Remember the peanut butter muffin from paragraph 1? Remember when I said that that muffin "could change your day--no, your life?" That muffin is Tina. (OK, so the story about the cat and the hot dude isn't really evidence, per se, as I suggested earlier; it is only an allegory. Once again, you have spotted one of my "pervasive and asinine" logical fallacies, as you like to call them. Aren't you a brilliant downer?)

Despite this alleged rhetorical weakness, I'm going to stick to the promise I made to you in paragraph 1: eat this muffin and hot things will happen. Just as Tina led the hypothetical you to the love of your life, this muffin just might be able to lead the real you to something sexy and special--maybe to a man with a soft spot for brown cats made of magical electrons? Who knows. If nothing else, the silky surprise of peanut butter in these muffins might be all the surprising love you need in this world. Go ahead--open your car door! Something, or someone, might be there waiting for you...

*Disclaimer 1: Author is not responsible for any mixed, weak, or corny metaphors in this post.

*Disclaimer 2: Remember "Whatta Man"? I love that song.

"Whatta Man" Peanut Butter Muffins
(makes 12)
The images above are from my first batch of "Whatta Man" muffins. In this batch I forgot to add the chocolate chips to the batter before spooning them into the muffin tins, so I merely sprinkled a few on top before baking. In the second batch, I stirred about 1/2 cup of mini semi-sweet chocolate chips into the batter before baking. I also used whole wheat flour instead of white flour the second time around. The second batch was far more desirable in my opinion. However, are mini chocolate chips manly? Is wheat flour manly? I say "yes," but I'm not a downer like you.

1 3/4 cup flour (white or wheat)
2 tsp. baking powder
1 tsp salt
1/2 cup peanut butter
1/4 cup oil
1/4 cup brown sugar
2 Tbs. agave or honey
1 tsp. apple cider vinegar
1 cup rice milk
1 tsp. vanilla extract
1/2 cup semi-sweet chocolate chips

1. In a small bowl, mix rice milk with cider vinegar. Allow mixture to sit for at least 5 minutes.

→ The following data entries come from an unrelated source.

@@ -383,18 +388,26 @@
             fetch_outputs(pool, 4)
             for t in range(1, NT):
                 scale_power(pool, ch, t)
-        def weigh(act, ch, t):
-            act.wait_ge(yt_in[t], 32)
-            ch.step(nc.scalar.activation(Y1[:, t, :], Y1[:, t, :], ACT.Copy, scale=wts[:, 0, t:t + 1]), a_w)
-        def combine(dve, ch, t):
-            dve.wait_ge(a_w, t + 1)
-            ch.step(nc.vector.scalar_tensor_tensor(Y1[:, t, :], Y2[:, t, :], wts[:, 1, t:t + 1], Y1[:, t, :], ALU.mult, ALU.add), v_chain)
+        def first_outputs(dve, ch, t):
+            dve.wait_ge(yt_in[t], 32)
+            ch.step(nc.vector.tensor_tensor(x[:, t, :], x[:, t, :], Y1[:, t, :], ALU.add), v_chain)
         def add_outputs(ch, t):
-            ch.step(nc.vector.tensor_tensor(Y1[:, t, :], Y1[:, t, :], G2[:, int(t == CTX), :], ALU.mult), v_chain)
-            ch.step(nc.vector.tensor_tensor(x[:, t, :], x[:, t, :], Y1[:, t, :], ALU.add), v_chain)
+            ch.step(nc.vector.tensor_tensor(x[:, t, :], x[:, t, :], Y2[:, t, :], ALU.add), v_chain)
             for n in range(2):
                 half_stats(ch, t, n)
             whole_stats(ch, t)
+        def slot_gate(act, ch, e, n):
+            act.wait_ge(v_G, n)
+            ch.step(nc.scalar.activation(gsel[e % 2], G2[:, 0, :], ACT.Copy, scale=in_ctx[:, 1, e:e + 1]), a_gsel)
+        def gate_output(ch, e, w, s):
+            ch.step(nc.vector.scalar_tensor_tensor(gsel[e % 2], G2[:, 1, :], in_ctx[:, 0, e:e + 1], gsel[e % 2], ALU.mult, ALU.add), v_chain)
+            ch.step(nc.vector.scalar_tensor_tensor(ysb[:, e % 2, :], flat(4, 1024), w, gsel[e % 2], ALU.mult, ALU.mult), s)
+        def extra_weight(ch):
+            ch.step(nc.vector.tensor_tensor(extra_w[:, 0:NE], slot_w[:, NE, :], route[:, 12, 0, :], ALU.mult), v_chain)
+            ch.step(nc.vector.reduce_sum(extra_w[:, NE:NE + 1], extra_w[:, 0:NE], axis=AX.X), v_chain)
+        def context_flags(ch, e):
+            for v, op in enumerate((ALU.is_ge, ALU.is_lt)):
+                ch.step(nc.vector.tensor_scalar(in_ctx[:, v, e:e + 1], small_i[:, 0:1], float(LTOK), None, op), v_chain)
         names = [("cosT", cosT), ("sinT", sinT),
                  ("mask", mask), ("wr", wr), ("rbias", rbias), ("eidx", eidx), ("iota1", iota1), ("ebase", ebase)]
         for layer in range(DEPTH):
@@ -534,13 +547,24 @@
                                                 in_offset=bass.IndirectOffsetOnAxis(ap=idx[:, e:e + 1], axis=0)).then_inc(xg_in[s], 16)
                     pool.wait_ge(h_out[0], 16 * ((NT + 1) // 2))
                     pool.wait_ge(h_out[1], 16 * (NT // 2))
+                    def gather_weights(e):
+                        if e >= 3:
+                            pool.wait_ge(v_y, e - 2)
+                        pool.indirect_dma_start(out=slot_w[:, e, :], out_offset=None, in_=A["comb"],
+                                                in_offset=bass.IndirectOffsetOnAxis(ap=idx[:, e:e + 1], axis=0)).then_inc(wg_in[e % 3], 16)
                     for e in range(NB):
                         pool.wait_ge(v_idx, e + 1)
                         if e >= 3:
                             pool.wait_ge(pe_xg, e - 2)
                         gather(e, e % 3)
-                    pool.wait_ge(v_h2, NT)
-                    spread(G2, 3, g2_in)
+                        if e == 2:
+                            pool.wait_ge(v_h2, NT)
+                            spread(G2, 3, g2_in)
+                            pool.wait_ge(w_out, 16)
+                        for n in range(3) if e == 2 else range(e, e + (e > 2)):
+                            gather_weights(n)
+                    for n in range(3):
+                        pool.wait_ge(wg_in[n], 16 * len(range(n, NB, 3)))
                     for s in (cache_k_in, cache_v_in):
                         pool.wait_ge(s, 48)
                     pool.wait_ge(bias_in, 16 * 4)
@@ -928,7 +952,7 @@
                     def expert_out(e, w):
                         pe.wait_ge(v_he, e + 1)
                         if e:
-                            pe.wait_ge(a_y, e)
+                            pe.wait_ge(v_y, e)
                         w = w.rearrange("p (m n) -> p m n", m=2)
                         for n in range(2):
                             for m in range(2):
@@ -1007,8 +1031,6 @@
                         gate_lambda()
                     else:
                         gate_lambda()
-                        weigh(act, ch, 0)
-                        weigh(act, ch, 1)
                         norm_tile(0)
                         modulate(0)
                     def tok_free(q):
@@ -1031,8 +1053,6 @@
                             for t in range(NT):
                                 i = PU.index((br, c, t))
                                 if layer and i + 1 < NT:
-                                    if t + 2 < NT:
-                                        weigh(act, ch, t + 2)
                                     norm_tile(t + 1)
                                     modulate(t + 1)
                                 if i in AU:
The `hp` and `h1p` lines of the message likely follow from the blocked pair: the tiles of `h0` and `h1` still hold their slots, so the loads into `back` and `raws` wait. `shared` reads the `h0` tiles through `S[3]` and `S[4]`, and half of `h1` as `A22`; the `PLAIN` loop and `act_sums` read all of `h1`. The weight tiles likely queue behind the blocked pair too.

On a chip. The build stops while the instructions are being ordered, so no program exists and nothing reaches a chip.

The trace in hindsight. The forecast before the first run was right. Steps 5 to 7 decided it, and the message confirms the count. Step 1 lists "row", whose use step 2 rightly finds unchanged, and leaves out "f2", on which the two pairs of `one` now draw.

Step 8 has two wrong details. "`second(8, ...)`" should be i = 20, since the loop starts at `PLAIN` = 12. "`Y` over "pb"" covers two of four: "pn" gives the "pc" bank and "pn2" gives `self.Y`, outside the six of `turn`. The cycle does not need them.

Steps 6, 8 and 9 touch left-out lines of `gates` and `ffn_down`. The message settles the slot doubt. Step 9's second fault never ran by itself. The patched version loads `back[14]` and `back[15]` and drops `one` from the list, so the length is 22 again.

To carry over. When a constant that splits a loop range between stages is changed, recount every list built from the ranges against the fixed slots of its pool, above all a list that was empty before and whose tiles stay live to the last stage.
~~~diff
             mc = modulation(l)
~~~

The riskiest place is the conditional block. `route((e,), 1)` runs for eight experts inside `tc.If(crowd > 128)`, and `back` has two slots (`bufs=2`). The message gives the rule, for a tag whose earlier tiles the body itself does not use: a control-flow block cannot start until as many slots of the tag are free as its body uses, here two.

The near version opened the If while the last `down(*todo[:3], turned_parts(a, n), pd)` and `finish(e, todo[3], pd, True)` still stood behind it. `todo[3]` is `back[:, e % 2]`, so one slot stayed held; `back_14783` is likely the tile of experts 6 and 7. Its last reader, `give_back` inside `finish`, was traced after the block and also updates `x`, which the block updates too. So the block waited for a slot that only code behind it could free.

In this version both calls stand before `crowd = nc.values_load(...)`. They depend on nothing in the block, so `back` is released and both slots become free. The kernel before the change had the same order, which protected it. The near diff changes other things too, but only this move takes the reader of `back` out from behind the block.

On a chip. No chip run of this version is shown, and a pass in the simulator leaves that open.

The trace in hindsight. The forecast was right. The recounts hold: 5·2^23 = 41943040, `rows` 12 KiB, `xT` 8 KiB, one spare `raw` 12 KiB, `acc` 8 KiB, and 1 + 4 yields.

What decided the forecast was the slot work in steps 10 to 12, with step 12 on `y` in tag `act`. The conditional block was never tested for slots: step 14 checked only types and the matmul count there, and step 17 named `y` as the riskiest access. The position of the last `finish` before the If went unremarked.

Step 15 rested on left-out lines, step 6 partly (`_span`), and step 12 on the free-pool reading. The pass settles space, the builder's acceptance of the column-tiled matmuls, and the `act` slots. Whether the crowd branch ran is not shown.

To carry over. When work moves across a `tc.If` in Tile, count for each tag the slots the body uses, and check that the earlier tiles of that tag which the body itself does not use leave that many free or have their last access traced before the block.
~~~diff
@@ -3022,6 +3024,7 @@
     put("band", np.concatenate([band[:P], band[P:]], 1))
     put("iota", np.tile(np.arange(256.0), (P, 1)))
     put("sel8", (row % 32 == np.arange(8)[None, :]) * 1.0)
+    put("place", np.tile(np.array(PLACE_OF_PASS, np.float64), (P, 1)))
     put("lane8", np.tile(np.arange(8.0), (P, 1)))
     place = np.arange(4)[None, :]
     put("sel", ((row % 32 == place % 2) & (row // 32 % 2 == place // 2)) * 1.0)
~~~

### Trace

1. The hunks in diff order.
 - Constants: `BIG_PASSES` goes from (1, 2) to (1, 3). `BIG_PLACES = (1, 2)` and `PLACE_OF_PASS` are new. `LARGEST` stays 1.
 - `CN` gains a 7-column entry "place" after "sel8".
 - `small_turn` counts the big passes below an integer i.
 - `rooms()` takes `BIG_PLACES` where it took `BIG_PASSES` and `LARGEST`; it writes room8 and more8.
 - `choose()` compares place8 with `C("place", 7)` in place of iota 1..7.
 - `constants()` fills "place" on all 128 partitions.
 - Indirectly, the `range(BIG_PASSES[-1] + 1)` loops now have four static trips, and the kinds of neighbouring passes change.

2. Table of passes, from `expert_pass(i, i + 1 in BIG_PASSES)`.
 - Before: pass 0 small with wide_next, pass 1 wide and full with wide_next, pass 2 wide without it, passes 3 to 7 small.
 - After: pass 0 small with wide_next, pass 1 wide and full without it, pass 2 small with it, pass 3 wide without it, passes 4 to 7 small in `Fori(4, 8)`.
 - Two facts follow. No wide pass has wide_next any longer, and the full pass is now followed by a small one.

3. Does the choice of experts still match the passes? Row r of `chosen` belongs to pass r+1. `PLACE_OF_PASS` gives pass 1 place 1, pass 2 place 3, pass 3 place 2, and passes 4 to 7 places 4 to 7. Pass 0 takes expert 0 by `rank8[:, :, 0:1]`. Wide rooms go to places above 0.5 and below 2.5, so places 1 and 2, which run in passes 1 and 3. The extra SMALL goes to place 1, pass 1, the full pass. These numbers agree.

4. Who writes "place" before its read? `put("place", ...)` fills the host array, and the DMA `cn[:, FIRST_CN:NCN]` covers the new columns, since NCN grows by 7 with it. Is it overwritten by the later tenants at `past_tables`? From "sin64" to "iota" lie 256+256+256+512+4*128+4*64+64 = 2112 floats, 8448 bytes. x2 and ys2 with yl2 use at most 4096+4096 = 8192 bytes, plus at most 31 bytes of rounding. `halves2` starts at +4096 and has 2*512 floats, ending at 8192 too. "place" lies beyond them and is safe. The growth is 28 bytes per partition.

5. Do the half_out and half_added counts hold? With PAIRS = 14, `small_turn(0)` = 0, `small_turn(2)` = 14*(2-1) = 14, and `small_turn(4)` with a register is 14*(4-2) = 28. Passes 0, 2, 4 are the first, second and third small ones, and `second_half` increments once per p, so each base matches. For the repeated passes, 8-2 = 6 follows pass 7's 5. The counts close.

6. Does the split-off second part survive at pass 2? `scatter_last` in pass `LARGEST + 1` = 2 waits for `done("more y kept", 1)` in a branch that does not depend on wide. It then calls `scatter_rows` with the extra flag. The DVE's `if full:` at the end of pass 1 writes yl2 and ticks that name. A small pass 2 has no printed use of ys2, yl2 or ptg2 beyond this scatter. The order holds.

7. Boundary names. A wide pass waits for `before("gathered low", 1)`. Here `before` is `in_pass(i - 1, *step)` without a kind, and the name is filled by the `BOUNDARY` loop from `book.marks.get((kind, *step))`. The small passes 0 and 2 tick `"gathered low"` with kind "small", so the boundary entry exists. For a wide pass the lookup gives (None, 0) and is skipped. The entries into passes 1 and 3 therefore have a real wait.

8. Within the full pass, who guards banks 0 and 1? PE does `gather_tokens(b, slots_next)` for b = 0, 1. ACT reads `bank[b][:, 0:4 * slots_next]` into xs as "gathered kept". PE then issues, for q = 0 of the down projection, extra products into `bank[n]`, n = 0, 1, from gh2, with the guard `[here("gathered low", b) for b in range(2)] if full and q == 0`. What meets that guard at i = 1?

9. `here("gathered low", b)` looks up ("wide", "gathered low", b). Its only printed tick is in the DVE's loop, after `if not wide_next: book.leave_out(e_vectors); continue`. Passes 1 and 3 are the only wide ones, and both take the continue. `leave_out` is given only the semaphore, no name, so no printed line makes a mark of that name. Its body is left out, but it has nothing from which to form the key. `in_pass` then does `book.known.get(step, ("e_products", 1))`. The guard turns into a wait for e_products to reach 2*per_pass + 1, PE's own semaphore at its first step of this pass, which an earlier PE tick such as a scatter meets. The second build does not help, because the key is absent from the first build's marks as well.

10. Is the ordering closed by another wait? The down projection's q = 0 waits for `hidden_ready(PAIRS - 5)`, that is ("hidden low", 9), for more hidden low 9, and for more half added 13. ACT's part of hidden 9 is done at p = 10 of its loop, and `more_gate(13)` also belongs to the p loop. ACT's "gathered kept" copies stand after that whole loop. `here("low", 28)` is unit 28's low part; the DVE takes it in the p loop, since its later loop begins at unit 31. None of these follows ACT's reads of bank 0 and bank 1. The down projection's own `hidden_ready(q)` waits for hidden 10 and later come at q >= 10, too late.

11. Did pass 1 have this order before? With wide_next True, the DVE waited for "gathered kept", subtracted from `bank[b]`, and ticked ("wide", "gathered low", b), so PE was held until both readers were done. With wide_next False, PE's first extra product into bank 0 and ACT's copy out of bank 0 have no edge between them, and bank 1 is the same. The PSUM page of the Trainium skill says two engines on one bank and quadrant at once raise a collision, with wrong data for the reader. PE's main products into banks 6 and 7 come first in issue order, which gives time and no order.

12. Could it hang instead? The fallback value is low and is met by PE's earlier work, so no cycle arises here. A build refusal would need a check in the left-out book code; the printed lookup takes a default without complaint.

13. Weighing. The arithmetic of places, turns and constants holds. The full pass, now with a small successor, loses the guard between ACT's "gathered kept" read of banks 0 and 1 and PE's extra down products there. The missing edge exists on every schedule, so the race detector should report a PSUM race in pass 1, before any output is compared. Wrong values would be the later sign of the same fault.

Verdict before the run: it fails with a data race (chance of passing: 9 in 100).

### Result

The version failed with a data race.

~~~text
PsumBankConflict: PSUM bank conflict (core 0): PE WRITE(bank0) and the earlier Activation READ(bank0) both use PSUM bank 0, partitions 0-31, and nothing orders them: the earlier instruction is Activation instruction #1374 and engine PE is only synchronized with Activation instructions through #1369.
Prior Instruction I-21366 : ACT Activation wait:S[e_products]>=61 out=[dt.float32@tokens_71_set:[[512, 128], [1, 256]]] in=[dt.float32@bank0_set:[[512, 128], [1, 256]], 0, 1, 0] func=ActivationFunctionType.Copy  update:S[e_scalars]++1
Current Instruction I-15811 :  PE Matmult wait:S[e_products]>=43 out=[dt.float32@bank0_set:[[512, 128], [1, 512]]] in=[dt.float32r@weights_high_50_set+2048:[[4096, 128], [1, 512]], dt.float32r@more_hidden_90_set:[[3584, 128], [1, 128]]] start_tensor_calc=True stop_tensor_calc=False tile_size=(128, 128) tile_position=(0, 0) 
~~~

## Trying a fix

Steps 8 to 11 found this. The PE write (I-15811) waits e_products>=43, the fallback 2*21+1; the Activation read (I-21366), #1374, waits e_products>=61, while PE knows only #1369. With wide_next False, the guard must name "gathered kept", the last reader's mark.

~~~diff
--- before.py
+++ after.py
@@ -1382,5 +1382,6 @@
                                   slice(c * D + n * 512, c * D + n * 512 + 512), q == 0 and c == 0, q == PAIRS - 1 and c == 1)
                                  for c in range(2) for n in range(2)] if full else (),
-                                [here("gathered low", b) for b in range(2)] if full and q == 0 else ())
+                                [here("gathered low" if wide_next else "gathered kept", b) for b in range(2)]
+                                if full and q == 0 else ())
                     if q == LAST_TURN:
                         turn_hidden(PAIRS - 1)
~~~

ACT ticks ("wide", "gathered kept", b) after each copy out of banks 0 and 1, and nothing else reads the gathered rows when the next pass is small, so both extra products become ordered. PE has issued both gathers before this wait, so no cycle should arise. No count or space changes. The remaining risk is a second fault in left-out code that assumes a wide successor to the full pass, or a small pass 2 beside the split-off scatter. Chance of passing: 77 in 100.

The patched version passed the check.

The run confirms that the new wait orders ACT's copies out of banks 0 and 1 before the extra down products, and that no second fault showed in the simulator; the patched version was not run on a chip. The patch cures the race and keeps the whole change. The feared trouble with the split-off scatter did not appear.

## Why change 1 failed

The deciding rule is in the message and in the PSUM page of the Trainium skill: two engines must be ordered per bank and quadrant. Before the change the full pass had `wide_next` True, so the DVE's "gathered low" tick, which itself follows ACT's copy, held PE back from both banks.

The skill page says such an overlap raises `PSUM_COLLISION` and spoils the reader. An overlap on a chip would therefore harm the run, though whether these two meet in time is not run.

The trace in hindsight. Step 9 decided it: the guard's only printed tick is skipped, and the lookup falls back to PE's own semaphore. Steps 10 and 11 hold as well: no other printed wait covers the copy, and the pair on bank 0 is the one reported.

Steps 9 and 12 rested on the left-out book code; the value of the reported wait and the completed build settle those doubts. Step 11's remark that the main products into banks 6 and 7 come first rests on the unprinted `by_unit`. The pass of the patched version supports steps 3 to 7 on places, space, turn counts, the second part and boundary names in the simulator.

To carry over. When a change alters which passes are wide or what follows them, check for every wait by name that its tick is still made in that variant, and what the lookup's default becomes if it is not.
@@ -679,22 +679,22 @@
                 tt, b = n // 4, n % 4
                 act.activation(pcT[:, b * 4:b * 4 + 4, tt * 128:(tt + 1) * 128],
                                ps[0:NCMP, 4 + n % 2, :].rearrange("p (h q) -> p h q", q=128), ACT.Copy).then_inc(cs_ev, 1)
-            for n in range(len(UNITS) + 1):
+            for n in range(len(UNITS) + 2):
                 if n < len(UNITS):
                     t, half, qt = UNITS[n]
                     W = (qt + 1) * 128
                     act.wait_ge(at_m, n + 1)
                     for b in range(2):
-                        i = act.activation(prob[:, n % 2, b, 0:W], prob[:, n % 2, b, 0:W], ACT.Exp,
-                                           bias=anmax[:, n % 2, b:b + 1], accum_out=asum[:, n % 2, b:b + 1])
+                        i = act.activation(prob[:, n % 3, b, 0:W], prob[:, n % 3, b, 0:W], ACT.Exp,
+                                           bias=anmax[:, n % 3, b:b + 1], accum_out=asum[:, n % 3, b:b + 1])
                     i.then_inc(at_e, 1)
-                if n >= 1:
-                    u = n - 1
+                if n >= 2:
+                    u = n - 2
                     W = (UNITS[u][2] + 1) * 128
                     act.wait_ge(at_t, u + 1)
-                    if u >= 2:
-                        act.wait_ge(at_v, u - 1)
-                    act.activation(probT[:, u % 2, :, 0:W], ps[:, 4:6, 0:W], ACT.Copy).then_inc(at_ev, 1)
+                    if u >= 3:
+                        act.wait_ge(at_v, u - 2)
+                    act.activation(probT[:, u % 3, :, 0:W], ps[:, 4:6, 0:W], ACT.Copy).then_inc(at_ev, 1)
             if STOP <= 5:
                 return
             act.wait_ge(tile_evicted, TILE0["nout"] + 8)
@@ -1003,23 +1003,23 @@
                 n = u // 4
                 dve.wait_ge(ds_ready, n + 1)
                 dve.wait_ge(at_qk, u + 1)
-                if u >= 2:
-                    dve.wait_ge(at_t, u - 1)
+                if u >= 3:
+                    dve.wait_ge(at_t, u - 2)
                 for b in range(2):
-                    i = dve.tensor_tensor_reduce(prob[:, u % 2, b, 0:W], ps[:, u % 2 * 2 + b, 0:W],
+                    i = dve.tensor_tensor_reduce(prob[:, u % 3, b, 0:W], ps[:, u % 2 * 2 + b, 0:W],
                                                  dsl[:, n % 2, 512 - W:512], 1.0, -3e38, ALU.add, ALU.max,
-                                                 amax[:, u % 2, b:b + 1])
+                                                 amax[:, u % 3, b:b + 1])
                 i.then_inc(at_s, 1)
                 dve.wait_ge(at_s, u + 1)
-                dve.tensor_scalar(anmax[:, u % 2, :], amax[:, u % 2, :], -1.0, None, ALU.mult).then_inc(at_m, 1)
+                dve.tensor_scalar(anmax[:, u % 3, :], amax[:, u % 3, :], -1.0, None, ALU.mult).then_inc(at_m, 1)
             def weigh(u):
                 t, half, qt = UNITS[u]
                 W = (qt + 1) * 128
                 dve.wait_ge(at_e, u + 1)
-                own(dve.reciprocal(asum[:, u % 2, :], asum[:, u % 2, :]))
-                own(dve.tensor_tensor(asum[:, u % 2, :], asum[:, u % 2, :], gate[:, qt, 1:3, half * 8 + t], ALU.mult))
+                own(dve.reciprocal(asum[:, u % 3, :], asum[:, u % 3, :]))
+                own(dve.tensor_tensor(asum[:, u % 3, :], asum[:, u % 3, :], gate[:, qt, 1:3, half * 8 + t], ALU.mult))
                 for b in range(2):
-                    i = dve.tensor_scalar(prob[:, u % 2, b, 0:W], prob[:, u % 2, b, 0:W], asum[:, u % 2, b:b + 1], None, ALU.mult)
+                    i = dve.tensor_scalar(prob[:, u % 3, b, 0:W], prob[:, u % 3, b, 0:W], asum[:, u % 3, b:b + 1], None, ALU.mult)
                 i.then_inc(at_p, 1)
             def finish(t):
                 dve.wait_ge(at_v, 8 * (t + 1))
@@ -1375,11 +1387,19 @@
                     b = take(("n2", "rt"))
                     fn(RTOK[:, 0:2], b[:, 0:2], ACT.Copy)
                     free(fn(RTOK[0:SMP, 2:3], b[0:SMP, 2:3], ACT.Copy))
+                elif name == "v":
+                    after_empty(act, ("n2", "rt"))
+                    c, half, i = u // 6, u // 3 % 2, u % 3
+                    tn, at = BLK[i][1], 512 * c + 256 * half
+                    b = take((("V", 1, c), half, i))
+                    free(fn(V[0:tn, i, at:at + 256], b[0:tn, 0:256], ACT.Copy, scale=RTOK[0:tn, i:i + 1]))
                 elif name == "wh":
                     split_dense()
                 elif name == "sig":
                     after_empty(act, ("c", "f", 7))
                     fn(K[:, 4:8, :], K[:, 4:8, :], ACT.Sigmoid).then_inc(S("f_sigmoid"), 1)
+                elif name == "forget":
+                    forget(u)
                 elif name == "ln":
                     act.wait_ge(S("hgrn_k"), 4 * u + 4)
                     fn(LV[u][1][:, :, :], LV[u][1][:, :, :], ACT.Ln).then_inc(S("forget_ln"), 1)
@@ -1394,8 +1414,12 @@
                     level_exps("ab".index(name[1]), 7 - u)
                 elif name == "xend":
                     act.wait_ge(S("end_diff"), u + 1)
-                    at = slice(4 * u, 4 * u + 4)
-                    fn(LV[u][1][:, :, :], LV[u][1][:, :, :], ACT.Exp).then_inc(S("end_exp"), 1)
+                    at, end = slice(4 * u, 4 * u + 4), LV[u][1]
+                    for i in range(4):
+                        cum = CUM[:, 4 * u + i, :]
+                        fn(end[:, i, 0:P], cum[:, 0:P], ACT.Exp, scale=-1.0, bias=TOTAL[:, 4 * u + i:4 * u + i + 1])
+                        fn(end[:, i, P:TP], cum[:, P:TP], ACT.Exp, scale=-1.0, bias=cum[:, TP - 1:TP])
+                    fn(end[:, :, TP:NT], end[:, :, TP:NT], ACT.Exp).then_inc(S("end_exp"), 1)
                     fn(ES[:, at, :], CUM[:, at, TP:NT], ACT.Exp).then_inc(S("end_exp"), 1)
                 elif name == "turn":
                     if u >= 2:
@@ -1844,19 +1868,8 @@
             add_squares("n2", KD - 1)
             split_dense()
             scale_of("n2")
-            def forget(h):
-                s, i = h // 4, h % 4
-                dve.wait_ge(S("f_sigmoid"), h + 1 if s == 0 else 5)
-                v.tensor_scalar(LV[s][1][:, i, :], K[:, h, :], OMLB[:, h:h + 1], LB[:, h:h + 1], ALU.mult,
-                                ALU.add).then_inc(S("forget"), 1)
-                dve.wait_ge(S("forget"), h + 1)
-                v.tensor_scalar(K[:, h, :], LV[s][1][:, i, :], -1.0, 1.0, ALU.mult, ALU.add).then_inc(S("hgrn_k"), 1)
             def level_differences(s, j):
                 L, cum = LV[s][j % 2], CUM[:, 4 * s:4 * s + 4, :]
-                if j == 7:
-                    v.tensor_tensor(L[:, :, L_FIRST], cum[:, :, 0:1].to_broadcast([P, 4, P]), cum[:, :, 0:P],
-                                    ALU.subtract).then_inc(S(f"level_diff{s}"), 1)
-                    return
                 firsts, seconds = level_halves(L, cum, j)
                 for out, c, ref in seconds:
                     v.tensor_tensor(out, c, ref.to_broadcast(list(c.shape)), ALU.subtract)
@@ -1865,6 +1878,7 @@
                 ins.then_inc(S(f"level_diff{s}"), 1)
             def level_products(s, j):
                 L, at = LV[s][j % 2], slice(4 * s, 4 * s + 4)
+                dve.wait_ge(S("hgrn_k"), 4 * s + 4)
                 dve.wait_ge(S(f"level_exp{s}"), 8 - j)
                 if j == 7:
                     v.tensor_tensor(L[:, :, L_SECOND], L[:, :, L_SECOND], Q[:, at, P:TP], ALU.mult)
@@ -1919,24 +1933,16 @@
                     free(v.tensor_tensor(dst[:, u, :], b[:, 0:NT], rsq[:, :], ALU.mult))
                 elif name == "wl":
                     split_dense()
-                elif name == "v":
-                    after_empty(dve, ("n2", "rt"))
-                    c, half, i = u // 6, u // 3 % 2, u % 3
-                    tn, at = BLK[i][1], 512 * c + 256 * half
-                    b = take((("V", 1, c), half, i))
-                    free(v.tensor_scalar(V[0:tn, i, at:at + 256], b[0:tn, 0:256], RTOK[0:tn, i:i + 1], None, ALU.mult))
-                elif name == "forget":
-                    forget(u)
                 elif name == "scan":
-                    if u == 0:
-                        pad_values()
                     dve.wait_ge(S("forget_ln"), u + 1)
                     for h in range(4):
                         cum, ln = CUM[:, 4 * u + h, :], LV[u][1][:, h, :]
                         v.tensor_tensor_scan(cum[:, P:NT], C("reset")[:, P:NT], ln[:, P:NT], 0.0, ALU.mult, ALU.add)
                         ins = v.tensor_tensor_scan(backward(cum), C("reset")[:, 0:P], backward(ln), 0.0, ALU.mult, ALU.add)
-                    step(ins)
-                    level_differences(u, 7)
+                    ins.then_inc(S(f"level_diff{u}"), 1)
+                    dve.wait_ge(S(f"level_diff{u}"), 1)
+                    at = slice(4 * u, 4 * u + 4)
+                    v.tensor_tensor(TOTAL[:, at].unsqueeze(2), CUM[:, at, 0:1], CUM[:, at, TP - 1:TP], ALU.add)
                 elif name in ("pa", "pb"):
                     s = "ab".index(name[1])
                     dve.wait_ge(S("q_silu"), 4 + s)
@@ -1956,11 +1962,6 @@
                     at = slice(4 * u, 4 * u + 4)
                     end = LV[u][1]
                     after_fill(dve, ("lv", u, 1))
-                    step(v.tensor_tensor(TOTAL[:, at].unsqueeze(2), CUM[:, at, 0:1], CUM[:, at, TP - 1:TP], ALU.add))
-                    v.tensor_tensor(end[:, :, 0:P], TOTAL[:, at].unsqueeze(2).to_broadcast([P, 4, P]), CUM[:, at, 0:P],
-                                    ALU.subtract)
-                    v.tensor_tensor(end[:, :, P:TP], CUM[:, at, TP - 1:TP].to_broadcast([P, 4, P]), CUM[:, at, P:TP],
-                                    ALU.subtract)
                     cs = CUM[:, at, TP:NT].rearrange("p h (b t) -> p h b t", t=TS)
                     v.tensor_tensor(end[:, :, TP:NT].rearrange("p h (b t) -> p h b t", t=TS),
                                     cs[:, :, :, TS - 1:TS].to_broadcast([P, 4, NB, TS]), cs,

2. In a large bowl, whisk together the flour, salt, and baking powder. In a small bowl, combine the brown sugar, agave, and oil. Whisk until well combined. Add your peanut butter, rice milk, and vanilla extract to the whipped sugar. Whisk wet ingredients until well combined.

3. Pour your wet ingredients into your dry ingredients, and with a wooden spoon stir just until combined. Fold in your chocolate chips.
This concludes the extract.